An important goal of this study was to assess whether the role of Sis1 in prion maintenance was functionally different from its role in other cellular functions. This question was raised by the observation that Sis1 lacking the G/F region resulted in complete loss of the prion, but had little effect on cell viability. However, the analysis of mutants reported herein suggests that the sequence requirements are very similar, but that prion maintenance is particularly sensitive to slight alterations in Sis1 function. Therefore, we propose that biochemically Sis1 functions in prion maintenance as it does in other cellular processes, although its exact role in prion maintenance remains to be elucidated.

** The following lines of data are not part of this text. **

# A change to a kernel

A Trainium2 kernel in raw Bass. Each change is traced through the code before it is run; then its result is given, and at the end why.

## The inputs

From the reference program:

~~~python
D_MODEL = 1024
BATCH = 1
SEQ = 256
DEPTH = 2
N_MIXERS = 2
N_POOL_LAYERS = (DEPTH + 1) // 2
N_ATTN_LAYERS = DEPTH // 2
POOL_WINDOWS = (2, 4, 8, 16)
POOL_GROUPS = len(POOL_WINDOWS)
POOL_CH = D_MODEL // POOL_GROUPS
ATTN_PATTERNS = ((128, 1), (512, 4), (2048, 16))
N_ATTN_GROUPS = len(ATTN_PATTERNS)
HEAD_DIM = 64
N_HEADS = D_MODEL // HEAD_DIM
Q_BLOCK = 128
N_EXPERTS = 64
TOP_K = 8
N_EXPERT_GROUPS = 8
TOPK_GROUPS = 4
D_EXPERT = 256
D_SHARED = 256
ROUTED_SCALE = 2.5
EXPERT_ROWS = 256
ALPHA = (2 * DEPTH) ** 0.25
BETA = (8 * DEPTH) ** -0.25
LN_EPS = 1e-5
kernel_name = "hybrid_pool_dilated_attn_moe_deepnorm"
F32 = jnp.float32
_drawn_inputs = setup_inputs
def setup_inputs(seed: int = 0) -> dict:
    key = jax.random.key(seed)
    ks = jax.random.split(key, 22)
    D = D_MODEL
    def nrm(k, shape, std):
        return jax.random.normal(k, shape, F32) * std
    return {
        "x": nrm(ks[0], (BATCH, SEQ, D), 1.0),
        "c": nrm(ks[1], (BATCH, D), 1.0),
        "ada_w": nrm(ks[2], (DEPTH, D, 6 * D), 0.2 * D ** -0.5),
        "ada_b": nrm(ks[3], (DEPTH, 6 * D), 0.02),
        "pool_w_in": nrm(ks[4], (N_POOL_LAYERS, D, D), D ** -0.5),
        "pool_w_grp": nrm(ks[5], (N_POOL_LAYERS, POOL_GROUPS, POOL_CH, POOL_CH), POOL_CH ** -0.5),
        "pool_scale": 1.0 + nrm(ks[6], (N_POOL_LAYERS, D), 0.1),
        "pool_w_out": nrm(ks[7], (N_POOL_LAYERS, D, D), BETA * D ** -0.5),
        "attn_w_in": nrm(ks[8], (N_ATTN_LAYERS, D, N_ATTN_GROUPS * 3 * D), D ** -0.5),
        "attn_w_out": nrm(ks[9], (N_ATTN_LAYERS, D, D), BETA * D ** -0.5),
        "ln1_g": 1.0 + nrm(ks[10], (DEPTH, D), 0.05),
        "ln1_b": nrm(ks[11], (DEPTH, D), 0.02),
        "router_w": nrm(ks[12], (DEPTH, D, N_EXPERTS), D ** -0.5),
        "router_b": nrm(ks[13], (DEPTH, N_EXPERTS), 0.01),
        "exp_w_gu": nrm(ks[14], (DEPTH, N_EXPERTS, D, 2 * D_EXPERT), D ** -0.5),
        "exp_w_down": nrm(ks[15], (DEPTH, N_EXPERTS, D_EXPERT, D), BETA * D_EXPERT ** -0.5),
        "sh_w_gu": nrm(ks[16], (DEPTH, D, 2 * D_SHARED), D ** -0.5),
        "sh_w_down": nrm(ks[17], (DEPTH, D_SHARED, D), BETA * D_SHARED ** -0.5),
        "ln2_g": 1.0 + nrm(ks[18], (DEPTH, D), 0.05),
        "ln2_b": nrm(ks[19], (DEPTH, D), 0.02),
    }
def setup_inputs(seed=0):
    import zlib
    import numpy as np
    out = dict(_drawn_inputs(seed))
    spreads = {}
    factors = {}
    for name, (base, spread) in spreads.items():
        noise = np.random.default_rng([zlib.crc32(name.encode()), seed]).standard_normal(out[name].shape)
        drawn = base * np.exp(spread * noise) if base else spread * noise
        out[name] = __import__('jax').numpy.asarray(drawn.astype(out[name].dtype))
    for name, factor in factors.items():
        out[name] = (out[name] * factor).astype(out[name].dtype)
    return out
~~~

The ability of the Sis1 homologs from both Drosophila and humans to not only carry out the essential function of Sis1 but also maintain the Rnq1 prion was surprising. Neither of these Hsp40s have any apparent sequence similarity with Sis1 in the glycine-rich regions, other than the general preponderance of glycine and phenylalanine residues that are also found in yeast Ydj1 and human Hdj2. Therefore, divergent sequences are able to perform the function carried out by amino acids 101–113 of Sis1. This divergence suggests that a certain structural conformation that can be manifested through a variety of interactions is required for class II Hsp40-specific function, rather than a requirement for specific amino acid contacts between the G/F region and other domains. Current research to determine whether the G/F sequences affect the structure of the adjacent J domain or directly interact with Hsp70 and alter its function is in progress.